I think you should do (at least) a 4 layer board, with this stackup:

Sig (Vertical) GND VCC Sig (Horizontal)

This will help you for a couple of reasons:

  • You are going to run out of routing space soon, given that you've got so many multi-pin components. Going to four layers will help a lot.

  • Your rise times are not slow, at least your power distribution network. As you have it now, each VCC track is a big, long inductor, and you might couple glitches from one device to the next, or from VCC to a signal net via crosstalk. Use Power and GND planes to aviod this problem.

  • Also, your current PDS (power distribution system) will radiate a lot since both your VCC and GND are just long antennas. Having a GND plane will help a lot.

  • I don't recall seeing decoupling caps. Place one ceramic 0.1uF cap at the top of each DIP, and several around your BGAs. In fact, you can profitably throw the caps inside the middle openings of the BGAs, on the board's back side. Also, scatter some 4.7uF tantalum caps around your board for bulk decoupling. Again, this technique requires a power and GND plane in order to work. (If you did have decoupling caps which I didn't notice, then carry on as usual . . . . .)
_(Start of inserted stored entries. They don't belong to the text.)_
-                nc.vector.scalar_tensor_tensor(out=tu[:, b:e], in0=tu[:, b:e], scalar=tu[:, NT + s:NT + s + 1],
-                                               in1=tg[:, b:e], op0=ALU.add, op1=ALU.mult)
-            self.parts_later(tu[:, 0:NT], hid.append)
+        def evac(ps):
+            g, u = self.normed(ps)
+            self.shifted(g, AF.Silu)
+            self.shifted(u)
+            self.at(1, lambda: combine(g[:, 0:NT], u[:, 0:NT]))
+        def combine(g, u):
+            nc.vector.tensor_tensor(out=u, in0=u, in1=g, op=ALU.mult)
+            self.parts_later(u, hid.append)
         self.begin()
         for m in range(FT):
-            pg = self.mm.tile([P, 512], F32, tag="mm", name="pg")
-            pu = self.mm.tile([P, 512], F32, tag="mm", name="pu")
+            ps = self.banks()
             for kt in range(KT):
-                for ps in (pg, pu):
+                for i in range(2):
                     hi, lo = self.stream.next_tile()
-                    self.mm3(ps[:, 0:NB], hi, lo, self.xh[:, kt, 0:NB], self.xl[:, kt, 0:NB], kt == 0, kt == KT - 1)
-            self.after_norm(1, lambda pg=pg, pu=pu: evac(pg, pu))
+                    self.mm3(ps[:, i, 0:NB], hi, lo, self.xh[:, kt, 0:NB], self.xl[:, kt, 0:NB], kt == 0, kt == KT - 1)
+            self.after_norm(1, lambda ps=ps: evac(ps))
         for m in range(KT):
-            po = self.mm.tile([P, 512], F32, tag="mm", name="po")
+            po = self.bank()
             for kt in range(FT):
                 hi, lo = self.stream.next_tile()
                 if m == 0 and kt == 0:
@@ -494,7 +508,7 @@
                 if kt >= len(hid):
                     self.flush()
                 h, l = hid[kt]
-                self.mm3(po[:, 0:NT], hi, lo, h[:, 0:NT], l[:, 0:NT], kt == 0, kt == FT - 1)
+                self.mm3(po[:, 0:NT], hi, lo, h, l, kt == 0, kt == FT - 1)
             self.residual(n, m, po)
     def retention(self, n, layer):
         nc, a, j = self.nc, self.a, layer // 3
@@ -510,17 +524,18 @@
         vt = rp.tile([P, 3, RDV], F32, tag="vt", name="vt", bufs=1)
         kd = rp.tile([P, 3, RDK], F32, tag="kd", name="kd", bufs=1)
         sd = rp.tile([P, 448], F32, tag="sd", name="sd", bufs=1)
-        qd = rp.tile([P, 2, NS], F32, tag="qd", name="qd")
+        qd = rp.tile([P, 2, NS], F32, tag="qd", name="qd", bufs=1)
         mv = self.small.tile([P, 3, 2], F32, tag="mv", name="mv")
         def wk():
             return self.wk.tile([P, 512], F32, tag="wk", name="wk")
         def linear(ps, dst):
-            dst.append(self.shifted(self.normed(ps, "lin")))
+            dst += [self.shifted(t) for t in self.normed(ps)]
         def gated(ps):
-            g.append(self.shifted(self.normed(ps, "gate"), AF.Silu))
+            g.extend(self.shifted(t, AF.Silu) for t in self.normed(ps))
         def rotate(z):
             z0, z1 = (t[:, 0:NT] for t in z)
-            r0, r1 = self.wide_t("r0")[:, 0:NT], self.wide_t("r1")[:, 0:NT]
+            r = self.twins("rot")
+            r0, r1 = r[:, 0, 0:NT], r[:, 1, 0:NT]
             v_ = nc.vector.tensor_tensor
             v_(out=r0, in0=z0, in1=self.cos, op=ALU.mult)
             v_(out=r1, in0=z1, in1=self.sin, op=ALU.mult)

I believe you are using gEDA/PCB, right? You can do up to 6 layers with PCB; the only reason not to is cost, whcih isn't that much compared to the price of an FPGA. And 4 layers is certainly cheap compared to a respin necessitated by signal integrity problems on your PDS.

Stuart

Reply to
Stuart Brorson

Those parts are rather ancient, no-one designs anything like that these days.

Leon

Reply to
Leon Heller

Thank you and all others who have responded. I forgot to add decoupling capacitors entirely. I will also drop the power traces parallel to the ground traces. I plan to redo some of the work, and run ground traces vertically on the bottom layer, power lines horizontally on the top layer, and add decoupling capacitors at places where they meet. I will use the bottom layer as ground panel under the faster surface mount IC's. I will also pretect the clock main trace with ground around it (Now it is between the parallel power and ground traces).

I will stay with double sided board for now and consider 4 layers in the future for other projects. This board is designed with old stuff because it interfaces with old Q22 bus and 8 bit SCSI-2 disks.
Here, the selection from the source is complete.